Das könnte Sie auch interessieren:
„Methoden, Annahmen - alles war auf Valencia zugeschnitten“, sagt Betriebsratschef Benjamin Gruschka im Gespräch mit dem „Kölner Stadt-Anzeiger“. Das Topmanagement habe von Anfang an versucht, die Berechnungen zugunsten von Valencia durch diverse Tricks zu optimieren und damit die wirtschaftliche Realität zu negieren. Markus Thal, Betriebsratsvorsitzender des Standortes Saarlouis, ist tief erschüttert: „Wir haben gekämpft und alles gegeben, wir waren die klaren Sieger im Bieterwettbewerb und werden jetzt um unseren Erfolg betrogen!“
Die Landesregierung hatte – auch mit Unterstützung des Bundes – ein Subventionspaket zusammengestellt, um den Standort zu erhalten. Laut Ministerpräsidentin Anke Rehlinger (SPD) hat das Paket einen Gesamt-Umfang von nahezu einer Milliarde Euro.

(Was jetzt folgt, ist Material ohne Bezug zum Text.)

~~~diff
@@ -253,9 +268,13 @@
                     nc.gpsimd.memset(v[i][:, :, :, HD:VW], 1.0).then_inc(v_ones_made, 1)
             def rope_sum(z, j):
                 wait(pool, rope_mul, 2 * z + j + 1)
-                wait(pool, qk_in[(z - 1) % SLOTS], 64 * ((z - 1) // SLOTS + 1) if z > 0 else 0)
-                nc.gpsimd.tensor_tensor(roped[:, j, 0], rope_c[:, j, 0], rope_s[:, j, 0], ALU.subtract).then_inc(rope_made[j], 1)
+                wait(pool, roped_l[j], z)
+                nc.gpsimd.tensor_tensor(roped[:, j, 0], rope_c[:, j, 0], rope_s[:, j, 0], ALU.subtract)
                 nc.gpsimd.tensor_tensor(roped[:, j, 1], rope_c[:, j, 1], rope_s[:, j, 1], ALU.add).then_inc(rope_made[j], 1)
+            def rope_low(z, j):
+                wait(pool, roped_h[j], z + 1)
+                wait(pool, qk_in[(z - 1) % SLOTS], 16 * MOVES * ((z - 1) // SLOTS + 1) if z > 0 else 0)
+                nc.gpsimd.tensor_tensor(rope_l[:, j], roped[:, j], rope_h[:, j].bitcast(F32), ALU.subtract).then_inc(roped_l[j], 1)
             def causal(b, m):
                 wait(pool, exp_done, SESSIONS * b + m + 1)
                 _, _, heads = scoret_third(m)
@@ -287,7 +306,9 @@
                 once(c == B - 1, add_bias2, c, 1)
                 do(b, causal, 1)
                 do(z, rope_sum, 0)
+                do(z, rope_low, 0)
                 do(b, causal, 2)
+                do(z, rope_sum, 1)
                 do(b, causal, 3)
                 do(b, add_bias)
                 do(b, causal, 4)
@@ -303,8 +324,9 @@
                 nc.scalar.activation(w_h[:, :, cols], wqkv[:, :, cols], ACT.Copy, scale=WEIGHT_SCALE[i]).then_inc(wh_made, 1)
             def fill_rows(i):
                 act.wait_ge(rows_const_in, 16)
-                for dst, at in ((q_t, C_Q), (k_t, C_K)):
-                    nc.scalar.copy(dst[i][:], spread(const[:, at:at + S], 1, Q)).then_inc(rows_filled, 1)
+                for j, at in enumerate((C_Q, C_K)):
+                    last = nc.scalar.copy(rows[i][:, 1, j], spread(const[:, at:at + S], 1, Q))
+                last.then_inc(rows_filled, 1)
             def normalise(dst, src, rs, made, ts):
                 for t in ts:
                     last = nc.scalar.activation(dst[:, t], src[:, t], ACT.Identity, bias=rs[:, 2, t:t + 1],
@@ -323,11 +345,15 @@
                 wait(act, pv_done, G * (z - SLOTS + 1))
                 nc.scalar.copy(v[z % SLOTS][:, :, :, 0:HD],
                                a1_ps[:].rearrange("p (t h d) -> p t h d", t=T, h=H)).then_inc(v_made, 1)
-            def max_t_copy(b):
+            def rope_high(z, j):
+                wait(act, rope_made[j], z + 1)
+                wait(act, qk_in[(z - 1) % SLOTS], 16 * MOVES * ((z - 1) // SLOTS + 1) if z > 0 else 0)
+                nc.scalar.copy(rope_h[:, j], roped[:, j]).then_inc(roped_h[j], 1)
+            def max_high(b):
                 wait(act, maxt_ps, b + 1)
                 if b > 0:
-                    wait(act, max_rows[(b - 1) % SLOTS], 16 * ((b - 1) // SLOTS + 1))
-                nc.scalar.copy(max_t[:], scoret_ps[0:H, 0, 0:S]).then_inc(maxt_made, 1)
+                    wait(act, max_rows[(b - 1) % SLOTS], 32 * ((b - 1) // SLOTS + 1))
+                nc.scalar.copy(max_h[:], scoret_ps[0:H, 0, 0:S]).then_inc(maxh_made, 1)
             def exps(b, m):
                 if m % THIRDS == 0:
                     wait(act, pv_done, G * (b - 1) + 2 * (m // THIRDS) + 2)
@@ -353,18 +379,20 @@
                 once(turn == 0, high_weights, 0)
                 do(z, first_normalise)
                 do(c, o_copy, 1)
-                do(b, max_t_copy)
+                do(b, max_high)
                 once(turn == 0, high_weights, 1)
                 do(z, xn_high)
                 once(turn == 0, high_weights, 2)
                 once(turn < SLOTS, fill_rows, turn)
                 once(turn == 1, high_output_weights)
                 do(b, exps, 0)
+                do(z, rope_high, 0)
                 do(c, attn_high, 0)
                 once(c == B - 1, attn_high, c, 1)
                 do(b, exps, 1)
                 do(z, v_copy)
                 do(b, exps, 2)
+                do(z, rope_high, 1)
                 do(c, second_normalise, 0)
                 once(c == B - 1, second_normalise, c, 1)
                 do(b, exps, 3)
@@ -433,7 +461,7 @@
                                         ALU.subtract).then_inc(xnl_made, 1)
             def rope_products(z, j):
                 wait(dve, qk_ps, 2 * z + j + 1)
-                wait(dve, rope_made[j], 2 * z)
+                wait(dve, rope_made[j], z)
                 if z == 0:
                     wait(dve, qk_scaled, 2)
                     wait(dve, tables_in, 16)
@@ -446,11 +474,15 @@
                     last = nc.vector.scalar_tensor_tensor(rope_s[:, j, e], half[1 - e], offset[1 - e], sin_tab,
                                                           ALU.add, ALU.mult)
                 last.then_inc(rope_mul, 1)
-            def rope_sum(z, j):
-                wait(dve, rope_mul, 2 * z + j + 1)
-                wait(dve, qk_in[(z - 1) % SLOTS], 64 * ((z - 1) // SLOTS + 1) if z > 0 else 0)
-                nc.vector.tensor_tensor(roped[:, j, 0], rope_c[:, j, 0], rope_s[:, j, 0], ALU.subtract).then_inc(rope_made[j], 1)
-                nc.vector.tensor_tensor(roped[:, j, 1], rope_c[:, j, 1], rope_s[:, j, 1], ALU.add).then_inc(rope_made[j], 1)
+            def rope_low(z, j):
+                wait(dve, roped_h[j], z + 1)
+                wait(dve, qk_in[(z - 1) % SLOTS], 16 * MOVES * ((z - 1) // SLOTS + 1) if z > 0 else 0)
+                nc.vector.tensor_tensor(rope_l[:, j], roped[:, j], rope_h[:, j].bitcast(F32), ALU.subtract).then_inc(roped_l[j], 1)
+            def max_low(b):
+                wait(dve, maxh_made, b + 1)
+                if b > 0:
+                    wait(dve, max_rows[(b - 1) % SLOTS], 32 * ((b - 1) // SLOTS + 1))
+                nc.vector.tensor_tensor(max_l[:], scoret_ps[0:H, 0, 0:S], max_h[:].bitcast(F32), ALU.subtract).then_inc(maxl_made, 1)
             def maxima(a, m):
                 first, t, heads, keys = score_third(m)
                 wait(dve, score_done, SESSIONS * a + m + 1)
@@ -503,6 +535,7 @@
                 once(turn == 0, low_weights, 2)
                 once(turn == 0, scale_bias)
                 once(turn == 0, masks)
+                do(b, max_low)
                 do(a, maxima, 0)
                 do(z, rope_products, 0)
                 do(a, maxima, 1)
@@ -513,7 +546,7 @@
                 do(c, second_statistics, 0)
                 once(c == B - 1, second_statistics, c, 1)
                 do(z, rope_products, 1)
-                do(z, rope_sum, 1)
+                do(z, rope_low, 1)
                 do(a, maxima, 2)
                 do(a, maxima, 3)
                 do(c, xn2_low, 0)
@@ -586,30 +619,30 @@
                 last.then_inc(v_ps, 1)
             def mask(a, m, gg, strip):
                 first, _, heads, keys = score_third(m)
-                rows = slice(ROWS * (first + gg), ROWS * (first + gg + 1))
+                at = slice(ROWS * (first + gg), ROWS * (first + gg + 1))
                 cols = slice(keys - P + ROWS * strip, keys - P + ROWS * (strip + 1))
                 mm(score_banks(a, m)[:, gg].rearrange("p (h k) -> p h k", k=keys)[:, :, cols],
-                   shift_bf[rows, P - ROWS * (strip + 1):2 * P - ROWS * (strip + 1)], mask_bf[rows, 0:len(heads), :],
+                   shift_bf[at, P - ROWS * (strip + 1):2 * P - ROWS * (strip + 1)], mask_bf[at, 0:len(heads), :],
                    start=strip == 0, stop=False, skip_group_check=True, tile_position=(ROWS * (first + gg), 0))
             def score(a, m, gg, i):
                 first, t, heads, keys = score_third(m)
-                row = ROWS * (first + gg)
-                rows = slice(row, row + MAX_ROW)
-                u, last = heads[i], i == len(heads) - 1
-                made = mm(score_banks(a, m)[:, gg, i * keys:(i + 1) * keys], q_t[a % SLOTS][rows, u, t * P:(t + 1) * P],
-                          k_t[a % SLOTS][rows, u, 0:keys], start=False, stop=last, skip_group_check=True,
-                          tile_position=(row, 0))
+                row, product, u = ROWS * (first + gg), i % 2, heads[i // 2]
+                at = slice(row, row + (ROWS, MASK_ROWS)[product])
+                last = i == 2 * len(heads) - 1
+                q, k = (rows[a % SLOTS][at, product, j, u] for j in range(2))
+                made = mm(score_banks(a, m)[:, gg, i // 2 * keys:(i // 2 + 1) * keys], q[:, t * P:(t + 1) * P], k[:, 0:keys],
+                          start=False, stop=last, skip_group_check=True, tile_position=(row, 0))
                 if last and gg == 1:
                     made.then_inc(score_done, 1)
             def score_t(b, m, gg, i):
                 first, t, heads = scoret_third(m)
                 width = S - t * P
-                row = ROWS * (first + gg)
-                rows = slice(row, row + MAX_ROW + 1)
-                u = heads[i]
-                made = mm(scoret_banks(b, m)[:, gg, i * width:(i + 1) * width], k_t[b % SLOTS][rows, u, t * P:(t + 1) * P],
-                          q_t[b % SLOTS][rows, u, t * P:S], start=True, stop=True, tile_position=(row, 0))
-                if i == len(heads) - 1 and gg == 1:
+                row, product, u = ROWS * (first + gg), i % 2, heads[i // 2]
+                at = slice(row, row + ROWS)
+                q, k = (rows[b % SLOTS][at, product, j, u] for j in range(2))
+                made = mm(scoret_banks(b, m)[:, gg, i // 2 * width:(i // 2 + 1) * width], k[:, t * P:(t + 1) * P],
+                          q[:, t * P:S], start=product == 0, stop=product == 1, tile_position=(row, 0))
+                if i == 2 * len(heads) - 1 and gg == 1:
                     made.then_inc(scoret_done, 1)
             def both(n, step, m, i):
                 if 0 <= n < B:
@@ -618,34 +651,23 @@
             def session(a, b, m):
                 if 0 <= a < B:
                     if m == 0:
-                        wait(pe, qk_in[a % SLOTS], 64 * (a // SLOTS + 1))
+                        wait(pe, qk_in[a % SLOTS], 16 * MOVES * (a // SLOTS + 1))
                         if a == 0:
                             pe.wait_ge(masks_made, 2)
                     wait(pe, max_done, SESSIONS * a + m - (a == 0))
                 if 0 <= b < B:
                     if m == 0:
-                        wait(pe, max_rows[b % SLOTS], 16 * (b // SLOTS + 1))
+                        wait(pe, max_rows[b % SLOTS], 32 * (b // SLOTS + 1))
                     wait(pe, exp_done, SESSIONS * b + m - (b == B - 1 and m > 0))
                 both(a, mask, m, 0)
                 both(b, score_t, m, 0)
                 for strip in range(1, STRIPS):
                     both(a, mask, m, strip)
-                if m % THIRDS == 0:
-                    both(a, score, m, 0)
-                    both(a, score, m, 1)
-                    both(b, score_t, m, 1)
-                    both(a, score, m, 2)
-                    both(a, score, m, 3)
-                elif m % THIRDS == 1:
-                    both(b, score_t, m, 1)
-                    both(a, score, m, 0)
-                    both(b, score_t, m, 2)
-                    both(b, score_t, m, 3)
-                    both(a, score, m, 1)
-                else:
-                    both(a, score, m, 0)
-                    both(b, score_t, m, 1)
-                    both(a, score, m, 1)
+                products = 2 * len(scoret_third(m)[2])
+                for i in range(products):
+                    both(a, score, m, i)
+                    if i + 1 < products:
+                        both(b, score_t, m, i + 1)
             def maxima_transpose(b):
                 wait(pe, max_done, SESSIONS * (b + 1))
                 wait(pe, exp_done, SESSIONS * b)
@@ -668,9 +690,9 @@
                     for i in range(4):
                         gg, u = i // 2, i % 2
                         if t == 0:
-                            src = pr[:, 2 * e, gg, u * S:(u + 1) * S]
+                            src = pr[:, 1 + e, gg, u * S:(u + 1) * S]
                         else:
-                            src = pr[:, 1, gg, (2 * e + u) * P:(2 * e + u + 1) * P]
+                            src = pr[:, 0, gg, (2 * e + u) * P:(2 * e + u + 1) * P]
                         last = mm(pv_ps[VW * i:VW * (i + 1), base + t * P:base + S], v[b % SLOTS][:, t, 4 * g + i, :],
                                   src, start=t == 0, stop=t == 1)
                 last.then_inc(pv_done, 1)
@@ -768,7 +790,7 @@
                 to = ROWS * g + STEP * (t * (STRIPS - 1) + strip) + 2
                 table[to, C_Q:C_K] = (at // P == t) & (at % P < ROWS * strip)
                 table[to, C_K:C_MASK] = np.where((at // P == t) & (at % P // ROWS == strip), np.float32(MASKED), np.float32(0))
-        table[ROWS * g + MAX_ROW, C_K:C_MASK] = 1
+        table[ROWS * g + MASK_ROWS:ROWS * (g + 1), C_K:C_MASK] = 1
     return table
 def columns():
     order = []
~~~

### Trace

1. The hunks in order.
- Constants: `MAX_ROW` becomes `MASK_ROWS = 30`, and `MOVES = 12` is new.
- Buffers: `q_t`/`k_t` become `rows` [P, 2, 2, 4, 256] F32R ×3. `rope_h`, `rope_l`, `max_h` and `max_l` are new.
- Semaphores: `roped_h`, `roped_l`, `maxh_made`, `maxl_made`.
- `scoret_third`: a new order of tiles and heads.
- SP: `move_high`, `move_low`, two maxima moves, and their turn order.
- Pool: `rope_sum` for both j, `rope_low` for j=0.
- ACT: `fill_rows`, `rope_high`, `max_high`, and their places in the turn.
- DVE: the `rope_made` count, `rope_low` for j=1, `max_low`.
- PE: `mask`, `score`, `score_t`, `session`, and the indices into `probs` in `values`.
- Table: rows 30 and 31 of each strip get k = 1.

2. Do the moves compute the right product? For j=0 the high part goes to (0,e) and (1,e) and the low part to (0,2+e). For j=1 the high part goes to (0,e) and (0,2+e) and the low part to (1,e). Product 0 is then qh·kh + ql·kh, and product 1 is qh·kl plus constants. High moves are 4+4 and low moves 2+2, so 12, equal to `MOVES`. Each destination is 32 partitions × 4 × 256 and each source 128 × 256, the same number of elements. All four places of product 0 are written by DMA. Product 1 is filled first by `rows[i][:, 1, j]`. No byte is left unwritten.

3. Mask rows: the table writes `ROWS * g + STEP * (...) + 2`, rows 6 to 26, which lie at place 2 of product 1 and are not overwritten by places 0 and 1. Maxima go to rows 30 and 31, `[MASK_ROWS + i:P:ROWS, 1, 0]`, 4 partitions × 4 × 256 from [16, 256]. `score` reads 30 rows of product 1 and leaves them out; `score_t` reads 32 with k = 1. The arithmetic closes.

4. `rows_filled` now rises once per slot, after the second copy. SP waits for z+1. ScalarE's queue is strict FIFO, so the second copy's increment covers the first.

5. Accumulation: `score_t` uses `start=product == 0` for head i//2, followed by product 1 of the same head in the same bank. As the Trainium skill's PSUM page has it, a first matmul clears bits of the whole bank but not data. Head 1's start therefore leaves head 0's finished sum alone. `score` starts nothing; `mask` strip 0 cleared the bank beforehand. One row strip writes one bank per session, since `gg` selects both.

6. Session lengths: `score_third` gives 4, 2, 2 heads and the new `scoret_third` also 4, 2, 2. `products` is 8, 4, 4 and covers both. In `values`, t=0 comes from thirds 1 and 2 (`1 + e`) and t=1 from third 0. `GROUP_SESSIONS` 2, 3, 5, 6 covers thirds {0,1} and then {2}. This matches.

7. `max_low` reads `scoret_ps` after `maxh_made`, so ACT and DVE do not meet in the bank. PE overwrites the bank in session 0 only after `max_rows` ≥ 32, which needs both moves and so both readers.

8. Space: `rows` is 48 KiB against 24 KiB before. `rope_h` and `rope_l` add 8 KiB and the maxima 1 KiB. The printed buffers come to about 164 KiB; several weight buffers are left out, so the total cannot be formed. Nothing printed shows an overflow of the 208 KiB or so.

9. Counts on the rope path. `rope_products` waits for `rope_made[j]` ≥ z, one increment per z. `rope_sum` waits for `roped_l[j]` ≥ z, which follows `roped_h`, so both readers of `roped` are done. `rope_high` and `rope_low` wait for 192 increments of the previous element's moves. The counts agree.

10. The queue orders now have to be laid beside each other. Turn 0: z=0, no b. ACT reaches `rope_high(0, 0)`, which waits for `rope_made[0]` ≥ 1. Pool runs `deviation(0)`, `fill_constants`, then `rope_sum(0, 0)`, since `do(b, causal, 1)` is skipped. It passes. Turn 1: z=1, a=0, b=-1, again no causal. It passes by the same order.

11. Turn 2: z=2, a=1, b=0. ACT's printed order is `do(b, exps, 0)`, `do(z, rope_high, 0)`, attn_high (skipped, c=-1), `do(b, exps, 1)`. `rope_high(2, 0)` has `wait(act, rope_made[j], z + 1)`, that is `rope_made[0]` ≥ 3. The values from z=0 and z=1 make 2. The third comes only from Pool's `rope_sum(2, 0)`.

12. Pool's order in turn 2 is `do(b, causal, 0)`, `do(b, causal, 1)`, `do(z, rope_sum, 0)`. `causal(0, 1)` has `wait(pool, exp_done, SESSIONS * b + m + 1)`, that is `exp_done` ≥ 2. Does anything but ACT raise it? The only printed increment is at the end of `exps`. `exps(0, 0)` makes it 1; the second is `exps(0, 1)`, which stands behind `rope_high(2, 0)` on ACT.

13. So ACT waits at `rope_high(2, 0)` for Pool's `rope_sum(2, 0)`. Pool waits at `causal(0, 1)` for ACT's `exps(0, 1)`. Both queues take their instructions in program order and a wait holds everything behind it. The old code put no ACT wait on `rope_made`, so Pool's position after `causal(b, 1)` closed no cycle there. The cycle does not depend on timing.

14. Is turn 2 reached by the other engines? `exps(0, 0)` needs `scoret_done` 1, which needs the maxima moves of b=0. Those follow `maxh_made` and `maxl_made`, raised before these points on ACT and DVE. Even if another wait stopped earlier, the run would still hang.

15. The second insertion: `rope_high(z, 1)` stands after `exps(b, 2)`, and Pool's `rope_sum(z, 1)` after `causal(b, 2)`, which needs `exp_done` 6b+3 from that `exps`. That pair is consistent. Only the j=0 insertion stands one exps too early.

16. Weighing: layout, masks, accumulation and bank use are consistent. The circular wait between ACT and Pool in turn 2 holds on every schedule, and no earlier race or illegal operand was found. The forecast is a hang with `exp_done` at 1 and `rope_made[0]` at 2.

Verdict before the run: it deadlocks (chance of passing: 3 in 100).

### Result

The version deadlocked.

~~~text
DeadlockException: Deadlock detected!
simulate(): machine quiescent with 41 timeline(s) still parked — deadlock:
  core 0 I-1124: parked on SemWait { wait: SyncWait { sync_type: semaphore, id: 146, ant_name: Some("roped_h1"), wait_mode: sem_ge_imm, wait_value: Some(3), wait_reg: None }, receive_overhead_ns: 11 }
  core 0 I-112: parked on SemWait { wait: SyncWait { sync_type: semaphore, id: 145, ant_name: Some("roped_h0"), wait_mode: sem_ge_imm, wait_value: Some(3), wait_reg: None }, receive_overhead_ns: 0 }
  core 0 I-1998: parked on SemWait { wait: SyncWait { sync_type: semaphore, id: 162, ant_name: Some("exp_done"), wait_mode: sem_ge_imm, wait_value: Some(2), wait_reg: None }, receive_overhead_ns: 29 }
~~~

Nach Prüfung der Wirtschaftszahlen kommen die Betriebsräte, unterstützt von einem Beratungsinstitut, nun zu dem Ergebnis, dass das Gesamtpaket der deutschen Standorte in den wesentlichen Kennzahlen für die anvisierte Laufzeit bis 2034 für Saarlouis in Summe die besten Ergebnisse geliefert hätte, schreiben die Arbeitnehmervertreter.
Als wahres Ziel des aufwendigen Bieterwettbewerbs sehen sie die Absicht, weitere Zugeständnisse von der Belegschaft in Valencia abzupressen, obwohl die spanischen Arbeitsbedingungen in den letzten 15 Jahren bereits massiv verschlechtert worden seien.
Die Betriebsräte geben sich kämpferisch. „Wir werden alle Möglichkeiten sondieren, um diese Entscheidung gegen Saarlouis noch umzubiegen“, sagt Betriebsratschef Benjamin Gruschka. Dafür werde man mit allen zur Verfügung stehenden Mitteln kämpfen.